Build a RAG application via VerticalAPI

RAG (retrieval-augmented generation) is the most common production LLM pattern in 2026 — combining a vector index, a reranker and a generation model. VerticalAPI lets you mix and match the cheapest embedding provider, the strongest reranker, and the best generation model — all behind one endpoint and one BYOK key per provider.

How it fits together

Indexing job: docs → chunker → Cohere Embed v3 → pgvector/Pinecone. Query path: question → embed → vector search → Cohere rerank → top-K chunks → Claude / GPT generation with citations. Add Redis cache on system prompts for cheap repeated calls.

Working example in python

rag.pythonPython
from openai import OpenAI

client = OpenAI(
    base_url="https://api.verticalapi.com/v1",
    api_key="vapi_...",
    default_headers={"X-Provider-Key": "sk-ant-..."}
)

# 1. Embed query (Cohere via VerticalAPI)
query_emb = client.embeddings.create(
    model="embed-english-v3",
    input=user_question
).data[0].embedding

# 2. Vector search (your DB — pgvector, Pinecone, ...)
chunks = vector_db.search(query_emb, k=20)

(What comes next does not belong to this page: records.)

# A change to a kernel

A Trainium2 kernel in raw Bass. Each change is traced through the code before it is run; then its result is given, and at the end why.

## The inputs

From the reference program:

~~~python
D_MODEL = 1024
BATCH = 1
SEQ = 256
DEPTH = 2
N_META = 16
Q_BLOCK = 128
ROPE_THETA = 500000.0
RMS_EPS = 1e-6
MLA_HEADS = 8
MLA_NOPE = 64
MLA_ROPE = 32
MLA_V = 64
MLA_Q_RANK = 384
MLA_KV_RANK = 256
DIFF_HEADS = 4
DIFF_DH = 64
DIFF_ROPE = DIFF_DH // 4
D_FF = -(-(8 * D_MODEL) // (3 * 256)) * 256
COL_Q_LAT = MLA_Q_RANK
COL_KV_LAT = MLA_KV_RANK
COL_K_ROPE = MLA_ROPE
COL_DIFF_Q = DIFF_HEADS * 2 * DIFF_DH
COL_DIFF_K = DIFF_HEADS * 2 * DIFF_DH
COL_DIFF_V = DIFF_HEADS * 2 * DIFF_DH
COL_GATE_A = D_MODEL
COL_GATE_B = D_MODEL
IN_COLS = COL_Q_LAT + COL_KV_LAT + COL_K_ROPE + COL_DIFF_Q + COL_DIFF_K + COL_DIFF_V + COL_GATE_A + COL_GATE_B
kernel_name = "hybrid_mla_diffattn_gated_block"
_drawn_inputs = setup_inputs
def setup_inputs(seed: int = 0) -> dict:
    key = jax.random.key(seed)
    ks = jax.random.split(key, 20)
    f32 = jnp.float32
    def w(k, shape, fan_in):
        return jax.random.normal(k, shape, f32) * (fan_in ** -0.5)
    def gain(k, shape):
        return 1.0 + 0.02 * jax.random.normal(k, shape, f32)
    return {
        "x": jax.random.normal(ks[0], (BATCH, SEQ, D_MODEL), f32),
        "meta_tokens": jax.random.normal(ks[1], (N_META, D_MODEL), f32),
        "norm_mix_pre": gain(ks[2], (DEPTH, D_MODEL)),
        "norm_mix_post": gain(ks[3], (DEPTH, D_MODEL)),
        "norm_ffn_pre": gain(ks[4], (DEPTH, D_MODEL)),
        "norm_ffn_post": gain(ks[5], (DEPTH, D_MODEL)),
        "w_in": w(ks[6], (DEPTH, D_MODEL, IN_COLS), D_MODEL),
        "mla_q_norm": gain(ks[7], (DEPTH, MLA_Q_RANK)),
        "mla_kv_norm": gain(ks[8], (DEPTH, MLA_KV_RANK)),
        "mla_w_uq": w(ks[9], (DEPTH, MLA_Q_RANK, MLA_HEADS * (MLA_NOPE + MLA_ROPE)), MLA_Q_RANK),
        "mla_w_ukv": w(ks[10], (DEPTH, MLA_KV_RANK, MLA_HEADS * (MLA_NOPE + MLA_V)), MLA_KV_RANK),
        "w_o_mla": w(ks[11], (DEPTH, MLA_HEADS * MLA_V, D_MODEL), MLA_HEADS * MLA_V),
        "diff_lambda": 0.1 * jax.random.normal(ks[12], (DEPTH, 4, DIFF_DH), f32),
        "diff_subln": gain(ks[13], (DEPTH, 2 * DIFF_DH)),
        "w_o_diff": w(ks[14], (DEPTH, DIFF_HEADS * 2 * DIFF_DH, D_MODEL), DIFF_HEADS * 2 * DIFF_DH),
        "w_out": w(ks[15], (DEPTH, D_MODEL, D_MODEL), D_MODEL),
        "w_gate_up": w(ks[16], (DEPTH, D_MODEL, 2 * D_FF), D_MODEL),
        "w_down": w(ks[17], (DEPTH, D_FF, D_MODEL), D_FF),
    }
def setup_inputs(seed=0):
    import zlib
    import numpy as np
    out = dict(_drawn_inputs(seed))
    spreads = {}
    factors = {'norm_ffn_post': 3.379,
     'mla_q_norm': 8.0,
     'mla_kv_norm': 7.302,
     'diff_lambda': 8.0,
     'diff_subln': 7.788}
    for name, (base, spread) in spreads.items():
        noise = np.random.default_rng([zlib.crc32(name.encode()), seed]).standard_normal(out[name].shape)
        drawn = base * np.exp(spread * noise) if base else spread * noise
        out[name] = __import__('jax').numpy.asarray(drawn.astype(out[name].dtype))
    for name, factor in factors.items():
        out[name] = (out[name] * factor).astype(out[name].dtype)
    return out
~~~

# 3. Rerank (Cohere) and pick top 5
top_chunks = rerank(chunks, user_question)[:5]

# 4. Generate with citations
response = client.chat.completions.create(
    model="claude-sonnet-4-5",
    messages=[{
        "role": "user",
        "content": f"Answer using these sources:\n\n{top_chunks}\n\nQ: {user_question}"
    }]
)

Typical cost at production volume

A RAG app serving 50K queries/month with 5 reranked chunks of ~1K tokens each costs roughly $30-90/month: ~$5 embedding (Cohere), ~$10 rerank, $15-75 generation depending on model. Prompt caching on Claude can cut generation cost by 60-80%.

See VerticalAPI plan pricing →

Common questions

Should I use long-context instead of RAG?

If your corpus fits in 200K-2M tokens and queries hit most of it, long-context (Claude Sonnet 4.5 or Gemini 2.5 Pro 2M) often beats RAG on quality and is simpler. RAG wins when corpus is large, queries are narrow, or you need provenance / citations.

Can I use Cohere embeddings with Claude generation?

Yes — that's the killer combo. VerticalAPI handles both providers behind one endpoint: Cohere for embed/rerank, Claude for generation. Add prompt caching to make repeated context cheap.

What's the cheapest embedding option?

Cohere Embed v3 ($0.10 / 1M tokens), text-embedding-3-small (OpenAI, $0.02 / 1M), or BGE on DeepInfra (typically <$0.05). Pick based on retrieval quality on your eval set, not raw price.